Alekos Hofstetter


Bilderstrom des Kaputten

„ Aus den Nervenbahnen der "medialen Verbreiung": Alekos Hofstetter erforscht das Verhältnis von schrumpfenden Informationen und wachsender Zerstörung in Bildern (...) Mit Zerstörung und dem Ruinösen beschäftigt sich Alekos Hofstetter seit Jahren obsessiv: Die Bilderserie "Urban Decline", die sich in der jetzt erschienenen Monografie "Cash & Copy" findet, zeigt Hochhäuser, Kaufhäuser, Einfamilienhäuser und Brücken - stürzend, abgewrackt, in Trümmern. In giftigen Gouache-Farben und scharfen Konturen aufs Papier gebracht, stellt sie zerfetzte Stahlträger, grotesk verdrehte Fensterrahmen, Kabelsalate und Holzlattenhaufen zu einem repetitiven Bilderstrom zusammen. Auf den zweiten Blick erinnert man sich vielleicht: an die zerstörte US-Botschaft von Daressalam nach dem Al-Qaida-Anschlag 1998, an Kobe nach dem Erdbeben, sächsische Dörfer nach dem Elbe-Hochwasser 2002. Als Vorlage für seine Verfallsstills benutzt Alekos Hofstetter Zeitungs- und TV-Nachrichtenbilder.
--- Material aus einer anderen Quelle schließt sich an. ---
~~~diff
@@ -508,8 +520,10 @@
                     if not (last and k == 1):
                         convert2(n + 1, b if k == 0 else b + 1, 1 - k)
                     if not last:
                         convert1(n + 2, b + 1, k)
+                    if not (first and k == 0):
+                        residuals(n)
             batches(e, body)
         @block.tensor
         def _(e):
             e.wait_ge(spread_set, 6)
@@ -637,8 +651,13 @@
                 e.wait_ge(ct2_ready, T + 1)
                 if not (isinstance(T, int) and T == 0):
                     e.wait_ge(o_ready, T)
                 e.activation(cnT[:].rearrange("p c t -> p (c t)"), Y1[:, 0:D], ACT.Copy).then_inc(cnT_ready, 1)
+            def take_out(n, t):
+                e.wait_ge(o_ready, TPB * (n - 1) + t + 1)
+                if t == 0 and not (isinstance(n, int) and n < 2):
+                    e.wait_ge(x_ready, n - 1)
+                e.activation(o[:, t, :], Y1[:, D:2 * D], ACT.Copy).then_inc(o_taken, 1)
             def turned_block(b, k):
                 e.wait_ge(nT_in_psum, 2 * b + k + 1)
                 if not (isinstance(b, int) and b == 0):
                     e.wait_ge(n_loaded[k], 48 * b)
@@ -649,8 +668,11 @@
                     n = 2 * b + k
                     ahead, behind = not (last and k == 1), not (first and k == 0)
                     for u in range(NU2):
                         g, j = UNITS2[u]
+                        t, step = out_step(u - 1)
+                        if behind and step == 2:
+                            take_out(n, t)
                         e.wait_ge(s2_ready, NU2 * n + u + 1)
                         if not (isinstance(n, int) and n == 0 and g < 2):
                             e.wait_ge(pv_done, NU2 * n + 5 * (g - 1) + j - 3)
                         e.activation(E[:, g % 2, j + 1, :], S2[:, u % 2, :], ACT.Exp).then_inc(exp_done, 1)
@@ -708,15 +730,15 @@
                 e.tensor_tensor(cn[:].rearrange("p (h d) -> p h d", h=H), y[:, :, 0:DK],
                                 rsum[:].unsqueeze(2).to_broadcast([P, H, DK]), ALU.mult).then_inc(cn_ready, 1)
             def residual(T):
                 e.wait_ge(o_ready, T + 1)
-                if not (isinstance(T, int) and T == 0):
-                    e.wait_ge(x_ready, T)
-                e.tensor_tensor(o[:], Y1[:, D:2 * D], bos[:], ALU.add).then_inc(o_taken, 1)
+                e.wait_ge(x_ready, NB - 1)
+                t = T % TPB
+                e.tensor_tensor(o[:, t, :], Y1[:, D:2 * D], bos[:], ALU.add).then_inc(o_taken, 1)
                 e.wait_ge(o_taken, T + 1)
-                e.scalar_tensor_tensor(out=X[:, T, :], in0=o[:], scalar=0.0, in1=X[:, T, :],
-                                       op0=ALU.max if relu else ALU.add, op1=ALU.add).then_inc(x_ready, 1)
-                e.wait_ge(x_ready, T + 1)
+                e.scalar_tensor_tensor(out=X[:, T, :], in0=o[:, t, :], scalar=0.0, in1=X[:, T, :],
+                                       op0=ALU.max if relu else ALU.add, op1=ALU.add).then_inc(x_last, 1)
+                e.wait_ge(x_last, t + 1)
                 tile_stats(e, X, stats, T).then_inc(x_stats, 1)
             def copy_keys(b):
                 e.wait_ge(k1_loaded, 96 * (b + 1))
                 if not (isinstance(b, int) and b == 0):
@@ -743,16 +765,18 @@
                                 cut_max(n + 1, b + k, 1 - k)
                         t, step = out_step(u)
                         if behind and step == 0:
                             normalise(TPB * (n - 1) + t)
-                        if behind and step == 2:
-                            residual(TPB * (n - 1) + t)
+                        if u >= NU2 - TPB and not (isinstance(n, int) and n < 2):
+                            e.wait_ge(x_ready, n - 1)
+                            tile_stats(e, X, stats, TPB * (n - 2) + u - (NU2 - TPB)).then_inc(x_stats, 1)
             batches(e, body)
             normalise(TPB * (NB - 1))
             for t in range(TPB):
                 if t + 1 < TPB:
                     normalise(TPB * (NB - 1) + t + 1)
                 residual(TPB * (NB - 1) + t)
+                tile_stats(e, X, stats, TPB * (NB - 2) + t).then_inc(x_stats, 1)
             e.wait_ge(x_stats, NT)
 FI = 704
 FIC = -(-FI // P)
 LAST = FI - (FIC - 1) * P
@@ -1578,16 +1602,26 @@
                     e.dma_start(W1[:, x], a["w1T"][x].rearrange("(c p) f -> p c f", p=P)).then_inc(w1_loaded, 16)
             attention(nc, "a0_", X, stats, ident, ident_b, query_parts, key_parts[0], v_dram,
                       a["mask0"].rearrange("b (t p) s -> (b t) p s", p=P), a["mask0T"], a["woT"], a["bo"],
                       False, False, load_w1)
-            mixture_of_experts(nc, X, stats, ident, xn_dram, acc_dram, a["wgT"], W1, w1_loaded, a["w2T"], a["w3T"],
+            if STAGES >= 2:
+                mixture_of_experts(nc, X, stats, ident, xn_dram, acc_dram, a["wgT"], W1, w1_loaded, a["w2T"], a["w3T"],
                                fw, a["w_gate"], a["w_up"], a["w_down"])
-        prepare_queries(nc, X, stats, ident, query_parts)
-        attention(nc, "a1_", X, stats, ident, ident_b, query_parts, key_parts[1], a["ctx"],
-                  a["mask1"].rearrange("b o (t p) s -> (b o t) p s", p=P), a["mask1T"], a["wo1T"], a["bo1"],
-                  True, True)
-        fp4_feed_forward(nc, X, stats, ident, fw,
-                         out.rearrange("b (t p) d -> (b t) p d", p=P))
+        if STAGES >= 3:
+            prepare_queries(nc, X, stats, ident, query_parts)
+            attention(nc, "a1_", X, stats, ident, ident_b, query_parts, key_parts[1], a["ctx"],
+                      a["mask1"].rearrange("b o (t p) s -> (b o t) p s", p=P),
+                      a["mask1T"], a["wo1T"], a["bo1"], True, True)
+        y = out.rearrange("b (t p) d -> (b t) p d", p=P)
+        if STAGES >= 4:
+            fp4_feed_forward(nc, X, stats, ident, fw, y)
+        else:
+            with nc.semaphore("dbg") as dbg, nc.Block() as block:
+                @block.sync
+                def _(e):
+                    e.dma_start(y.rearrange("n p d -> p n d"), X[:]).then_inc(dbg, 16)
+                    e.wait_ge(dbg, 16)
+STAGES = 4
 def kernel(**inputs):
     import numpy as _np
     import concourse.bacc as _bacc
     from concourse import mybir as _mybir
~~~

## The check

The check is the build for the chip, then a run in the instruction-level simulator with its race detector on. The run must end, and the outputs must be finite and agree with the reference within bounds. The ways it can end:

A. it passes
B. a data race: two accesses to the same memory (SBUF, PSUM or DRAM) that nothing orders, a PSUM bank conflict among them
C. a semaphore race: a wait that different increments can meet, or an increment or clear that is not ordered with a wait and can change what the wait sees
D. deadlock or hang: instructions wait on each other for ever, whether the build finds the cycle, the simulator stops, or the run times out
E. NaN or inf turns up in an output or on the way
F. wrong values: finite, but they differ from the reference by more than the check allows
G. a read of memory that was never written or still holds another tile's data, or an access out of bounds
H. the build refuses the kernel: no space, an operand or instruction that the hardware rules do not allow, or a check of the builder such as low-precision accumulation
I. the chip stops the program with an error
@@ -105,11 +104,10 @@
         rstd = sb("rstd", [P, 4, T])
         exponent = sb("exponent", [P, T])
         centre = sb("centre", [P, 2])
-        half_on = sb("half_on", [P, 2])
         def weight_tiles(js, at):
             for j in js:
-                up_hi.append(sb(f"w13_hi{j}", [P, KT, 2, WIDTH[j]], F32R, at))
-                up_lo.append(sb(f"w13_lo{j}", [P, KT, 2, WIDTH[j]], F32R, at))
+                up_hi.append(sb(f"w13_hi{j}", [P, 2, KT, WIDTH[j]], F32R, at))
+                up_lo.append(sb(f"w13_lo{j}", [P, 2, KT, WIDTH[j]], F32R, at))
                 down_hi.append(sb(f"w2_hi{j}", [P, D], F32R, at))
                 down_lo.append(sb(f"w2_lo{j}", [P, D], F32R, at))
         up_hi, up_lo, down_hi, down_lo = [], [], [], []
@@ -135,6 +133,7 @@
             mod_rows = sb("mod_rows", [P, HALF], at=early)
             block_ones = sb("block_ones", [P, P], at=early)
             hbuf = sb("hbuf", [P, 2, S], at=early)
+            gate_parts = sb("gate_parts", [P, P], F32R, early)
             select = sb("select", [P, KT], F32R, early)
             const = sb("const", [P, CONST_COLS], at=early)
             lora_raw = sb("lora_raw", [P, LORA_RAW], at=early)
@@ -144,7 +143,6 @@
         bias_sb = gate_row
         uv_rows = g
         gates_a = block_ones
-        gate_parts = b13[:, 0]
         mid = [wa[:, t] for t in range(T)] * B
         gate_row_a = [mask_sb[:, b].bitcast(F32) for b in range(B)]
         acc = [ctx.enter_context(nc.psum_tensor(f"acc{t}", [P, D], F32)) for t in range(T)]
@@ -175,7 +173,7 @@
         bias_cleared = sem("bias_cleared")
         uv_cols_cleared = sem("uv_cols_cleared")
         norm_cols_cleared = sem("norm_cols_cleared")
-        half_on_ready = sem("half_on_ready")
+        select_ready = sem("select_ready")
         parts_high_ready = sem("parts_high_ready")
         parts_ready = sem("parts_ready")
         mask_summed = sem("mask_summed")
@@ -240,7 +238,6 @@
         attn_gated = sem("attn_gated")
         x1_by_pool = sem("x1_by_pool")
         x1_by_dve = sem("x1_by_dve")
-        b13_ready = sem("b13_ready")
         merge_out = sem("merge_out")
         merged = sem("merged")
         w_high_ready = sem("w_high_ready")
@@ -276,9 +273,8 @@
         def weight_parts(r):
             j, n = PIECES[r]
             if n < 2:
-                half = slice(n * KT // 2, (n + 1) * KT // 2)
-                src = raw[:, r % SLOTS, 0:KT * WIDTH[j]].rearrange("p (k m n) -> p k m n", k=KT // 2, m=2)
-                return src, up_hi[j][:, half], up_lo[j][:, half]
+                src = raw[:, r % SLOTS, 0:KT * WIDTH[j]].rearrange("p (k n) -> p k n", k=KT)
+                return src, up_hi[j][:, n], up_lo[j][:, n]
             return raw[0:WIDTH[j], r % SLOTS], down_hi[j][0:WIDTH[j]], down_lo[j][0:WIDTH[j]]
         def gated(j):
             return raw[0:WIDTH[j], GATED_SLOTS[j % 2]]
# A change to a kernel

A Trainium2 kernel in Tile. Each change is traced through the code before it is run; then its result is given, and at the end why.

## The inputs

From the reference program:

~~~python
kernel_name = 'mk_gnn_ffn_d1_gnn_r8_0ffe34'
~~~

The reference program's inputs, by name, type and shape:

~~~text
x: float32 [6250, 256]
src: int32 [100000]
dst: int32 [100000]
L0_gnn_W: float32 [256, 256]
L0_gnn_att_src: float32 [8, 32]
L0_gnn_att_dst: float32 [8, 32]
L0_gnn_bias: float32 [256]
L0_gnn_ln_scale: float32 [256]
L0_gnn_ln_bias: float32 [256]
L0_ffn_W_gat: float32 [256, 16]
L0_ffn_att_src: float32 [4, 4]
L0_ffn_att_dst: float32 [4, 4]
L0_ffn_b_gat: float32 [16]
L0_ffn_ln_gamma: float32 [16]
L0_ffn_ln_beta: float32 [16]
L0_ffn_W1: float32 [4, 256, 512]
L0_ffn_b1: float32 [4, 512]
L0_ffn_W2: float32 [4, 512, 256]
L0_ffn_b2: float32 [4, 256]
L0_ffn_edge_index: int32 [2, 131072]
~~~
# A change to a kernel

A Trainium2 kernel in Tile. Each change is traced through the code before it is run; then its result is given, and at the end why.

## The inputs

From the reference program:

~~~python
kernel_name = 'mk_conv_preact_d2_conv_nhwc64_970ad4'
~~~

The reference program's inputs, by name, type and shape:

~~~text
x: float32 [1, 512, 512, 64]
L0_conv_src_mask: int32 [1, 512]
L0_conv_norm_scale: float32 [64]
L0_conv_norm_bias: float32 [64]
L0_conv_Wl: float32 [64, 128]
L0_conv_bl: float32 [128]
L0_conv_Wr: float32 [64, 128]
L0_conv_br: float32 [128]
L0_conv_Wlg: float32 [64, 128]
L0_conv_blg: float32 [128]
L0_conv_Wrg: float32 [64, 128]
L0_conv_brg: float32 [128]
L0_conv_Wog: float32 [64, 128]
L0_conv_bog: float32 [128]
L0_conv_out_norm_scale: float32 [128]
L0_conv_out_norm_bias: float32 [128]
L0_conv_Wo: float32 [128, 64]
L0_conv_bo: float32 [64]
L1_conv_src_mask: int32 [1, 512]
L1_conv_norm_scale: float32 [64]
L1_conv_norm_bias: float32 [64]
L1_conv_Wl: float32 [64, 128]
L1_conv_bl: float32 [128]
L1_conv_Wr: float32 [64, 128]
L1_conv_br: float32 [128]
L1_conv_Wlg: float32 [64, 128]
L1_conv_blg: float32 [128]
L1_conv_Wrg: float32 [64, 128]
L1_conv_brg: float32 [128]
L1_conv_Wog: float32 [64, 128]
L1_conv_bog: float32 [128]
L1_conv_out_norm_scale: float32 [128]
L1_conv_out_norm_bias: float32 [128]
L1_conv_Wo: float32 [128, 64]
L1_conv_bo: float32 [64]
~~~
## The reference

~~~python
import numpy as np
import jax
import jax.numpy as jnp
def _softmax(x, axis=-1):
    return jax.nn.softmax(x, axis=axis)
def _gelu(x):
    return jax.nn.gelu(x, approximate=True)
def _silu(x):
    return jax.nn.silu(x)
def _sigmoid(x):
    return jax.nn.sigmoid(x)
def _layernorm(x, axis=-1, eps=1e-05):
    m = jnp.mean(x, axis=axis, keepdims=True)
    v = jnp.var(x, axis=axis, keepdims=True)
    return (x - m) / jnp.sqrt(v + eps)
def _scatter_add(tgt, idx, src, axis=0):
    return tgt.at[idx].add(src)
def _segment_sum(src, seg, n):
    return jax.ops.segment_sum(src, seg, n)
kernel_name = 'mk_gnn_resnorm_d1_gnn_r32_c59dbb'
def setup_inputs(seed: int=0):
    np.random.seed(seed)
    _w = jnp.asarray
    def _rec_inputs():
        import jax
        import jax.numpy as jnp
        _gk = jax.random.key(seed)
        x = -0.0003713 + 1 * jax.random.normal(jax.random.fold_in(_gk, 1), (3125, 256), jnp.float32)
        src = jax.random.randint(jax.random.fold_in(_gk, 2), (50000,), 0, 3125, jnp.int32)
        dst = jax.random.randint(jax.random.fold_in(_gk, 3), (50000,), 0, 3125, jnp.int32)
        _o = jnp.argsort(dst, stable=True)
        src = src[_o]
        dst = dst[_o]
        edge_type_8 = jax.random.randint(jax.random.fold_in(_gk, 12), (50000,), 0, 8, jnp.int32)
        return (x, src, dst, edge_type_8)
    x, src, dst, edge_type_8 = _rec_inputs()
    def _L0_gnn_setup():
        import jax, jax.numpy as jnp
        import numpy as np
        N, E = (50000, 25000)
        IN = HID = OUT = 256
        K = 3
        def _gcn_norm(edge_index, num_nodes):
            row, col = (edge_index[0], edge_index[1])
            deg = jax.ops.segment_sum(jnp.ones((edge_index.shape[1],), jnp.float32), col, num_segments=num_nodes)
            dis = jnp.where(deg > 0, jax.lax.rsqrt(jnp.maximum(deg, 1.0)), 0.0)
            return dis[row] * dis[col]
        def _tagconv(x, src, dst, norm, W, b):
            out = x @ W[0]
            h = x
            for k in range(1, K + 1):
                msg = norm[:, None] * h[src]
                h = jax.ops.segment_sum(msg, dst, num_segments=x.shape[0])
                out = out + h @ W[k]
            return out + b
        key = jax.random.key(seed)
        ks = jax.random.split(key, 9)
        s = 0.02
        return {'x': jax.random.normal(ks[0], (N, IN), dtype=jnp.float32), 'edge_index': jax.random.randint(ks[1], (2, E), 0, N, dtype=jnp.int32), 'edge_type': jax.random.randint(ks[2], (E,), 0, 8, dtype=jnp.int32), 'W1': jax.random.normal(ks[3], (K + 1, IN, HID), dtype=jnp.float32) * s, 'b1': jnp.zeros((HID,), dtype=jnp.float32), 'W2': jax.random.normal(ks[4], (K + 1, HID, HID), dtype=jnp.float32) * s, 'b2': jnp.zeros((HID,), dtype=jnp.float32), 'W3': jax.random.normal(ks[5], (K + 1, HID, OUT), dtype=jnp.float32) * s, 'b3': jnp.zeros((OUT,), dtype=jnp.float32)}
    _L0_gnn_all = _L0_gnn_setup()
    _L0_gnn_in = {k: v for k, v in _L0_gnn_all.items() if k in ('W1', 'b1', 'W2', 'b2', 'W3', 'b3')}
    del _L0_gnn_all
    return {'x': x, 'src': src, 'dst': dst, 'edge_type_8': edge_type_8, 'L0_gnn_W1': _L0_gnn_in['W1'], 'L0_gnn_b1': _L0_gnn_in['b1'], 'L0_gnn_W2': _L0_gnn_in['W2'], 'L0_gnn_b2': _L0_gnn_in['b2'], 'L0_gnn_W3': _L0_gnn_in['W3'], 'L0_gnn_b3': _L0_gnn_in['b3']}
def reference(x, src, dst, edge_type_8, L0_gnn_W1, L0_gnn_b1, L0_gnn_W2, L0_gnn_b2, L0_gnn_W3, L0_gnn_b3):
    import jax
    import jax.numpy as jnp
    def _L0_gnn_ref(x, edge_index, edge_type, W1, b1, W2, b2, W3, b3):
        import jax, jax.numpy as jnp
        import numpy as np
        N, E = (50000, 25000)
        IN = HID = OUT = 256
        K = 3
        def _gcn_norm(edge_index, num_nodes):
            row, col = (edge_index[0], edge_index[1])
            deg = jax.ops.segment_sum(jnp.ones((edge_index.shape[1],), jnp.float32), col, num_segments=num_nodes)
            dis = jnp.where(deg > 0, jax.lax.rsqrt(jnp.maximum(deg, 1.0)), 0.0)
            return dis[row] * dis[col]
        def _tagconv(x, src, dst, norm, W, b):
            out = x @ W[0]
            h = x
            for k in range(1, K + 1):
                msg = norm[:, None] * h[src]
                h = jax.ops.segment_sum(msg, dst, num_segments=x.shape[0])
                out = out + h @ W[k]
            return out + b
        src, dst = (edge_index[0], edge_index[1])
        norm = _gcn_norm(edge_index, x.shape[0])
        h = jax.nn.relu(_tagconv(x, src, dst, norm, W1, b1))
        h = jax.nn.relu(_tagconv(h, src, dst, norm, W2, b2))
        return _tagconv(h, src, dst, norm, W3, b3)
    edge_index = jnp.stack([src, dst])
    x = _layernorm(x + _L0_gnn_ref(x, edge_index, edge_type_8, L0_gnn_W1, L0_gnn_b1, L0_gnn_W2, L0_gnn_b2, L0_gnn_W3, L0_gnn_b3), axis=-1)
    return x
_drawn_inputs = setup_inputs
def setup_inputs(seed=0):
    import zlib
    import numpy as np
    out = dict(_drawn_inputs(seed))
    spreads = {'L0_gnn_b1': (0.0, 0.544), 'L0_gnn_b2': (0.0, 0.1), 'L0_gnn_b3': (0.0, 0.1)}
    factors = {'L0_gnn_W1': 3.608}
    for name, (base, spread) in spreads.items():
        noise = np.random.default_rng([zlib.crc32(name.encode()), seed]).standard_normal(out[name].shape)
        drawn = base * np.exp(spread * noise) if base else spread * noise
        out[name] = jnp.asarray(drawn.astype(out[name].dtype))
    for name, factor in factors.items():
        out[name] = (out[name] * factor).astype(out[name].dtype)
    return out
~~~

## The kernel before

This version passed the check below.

Aber es geht dem 1967 in Bonn geborenen und jetzt in Berlin arbeitenden Künstler kaum um konkrete Wiedererkennbarkeit oder Kommentierung à la "Der Globalkapitalismus triggert Terror, Katastrophen und die Schrumpfung der Städte". Vielmehr beschäftigt er sich mit der "medialen Verbreiung" und Fragen wie: Lässt sich der fehlende Kontext eines medialen Bildes in einer künstlerischen Kopie deutlich machen? Kann man den mangelnden Informationsgehalt des Bildes so weit in den Ästhetizismus steigern, dass das Monströse als einziger Inhalt von Nachrichtenbildern deutlich wird? Im Bilderzyklus "Cash Flow" stellt Hofstetter dann auch die ikonografischen Eckpfeiler der globalen Kapitalströme zusammen: Zwischen Pop-Art und Manga reihen sich Porträts von Weltbank-, EZB- und US-Präsidenten an Adaptionen von Andreas Gurskys Börsenfotos. (...)“ KIRSTEN RIESSELMANN, taz Berlin lokal vom 24.5.2006, S. 27, 114 Z. (Kommentar)


Die Gemälde und Zeichnungen

des Berliner Malers Alekos Hofstetter zeigen uns die Wirkungsweise einer „Produktionsmaschinerie des Realen“, welche immerfort und immer schneller neue Wirklichkeiten schafft und sie auch nach immer kürzerer Zeit wieder veralten lässt. Hofstetters Werk zeitgenössischer Malerei nutzt auch vorgefundenes Medienmaterial. Der Künstler unterzieht seine Bildvorlagen einer aufwendigen Demontage zugunsten einer einzigen vereinheitlichten, synthetischen und universalen Realität. Er arbeitet mit Versatzstücken aus der Welt der Comics, der Philosophie, der Architektur oder der internationalen Finanzmärkte.